I've spent sometime learning about step responses for series/parallel RLC circuits, but this problem takes things a step further, since C seems to be in parallel with a series combination of RL and a voltage source. I'm trying to find out what i(t) is for t≥0, since the switch has been closed for a long time before opening at t =0. enter image description here My understanding is that for the step response, the solution calls for a second-order differential equation that takes into account both the forced response and the function for natural response. So when I focused on the t=0- condition, I set the inductor as a short circuit and the capacitor as a open circuit. From there, I also set i(t=0-) = i_L(t=0-). I used KVL to solve for i_L(t=0-):

i_L(t=0-) = (20V + 10V)/(5Ω + 5Ω) = 3 A = i_L(t=0+) <-- (I believe this is the initial current across inductor and R2?)

As for finding v_c(0-), I did a voltage divider to end up with: v_c(0-) = (5Ω)/(5Ω + 5Ω) = 5V = v_c(0+) <-- (I'm assuming this is the initial voltage of capacitor?) enter image description here Now what I don't completely understand is the t≥0 condition.
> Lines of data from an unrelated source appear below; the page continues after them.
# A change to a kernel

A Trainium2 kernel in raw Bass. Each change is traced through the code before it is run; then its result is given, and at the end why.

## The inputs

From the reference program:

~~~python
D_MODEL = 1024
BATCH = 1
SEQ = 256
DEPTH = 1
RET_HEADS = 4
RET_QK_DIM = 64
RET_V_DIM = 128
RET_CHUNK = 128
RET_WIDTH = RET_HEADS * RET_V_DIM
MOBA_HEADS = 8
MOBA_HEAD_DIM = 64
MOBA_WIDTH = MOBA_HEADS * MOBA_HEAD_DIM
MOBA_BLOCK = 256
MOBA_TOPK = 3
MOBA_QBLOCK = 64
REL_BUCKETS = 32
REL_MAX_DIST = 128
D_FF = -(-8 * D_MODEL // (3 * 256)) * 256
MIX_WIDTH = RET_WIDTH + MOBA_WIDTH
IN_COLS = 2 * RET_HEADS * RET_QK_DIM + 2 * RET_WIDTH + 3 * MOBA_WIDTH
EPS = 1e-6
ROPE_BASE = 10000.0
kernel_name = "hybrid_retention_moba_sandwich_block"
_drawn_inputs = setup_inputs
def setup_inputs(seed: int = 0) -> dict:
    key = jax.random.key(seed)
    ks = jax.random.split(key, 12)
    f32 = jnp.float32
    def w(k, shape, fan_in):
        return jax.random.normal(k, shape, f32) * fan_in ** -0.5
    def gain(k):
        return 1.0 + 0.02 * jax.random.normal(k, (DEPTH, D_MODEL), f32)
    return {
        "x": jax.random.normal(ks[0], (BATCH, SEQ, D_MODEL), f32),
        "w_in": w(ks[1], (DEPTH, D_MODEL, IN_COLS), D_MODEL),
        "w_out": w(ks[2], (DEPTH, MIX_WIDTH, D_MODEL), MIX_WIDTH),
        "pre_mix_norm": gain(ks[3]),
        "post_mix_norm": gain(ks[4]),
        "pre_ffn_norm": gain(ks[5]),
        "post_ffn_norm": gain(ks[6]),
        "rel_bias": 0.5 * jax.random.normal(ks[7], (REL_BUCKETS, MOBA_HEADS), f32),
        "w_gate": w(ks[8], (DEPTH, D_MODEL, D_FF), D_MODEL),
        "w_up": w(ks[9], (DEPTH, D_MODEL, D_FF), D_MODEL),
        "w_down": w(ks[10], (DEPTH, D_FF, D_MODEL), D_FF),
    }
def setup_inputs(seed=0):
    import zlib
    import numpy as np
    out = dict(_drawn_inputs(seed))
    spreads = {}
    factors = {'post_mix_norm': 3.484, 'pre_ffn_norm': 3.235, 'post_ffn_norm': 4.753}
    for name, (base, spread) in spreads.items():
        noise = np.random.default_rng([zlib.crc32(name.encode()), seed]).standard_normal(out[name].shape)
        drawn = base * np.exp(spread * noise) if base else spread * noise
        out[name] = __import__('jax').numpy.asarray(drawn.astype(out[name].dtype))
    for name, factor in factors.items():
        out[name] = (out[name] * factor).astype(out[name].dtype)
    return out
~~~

With the switch open, the left side of the circuit is ignored, leaving only the right side of the RLC circuit as the circuit reaches steady state. The problem is:

  • From the way I modified the circuit, it seems to represent a series RLC circuit. Which would lead to the neper frequency (α = (R/2L) = 5 and resonant radian frequency, ω = (1/sqrt(LC)) = 5, leading to a critically damped response. From here, the general solution of the step response for series RLC circuit is: x(t) = Xf + D'1te^-at + D'2e^-at, with x either being v or i, and "Xf" being either the final voltage or final current

  • At t=∞, it's readily known that capacitor acts as a open circuit again, and the inductor as a short circuit, and because V2 is included in the reduced circuit, my understanding is that the final voltage, or v_c(t=∞), is 10V, and that the final current across R2 is ~ 0 A at the steady state. I even verified this with the use of the Falstad online circuit simulator shown below: enter image description here

I am quite lost on this issue on finding i(t). What I do know is that I am dealing with a series RLC circuit for t≥0, and that the general solution for i(t) takes the form of:

iL(t) = I_f + D'1*t*e^(-at) + D'2*e^(-at).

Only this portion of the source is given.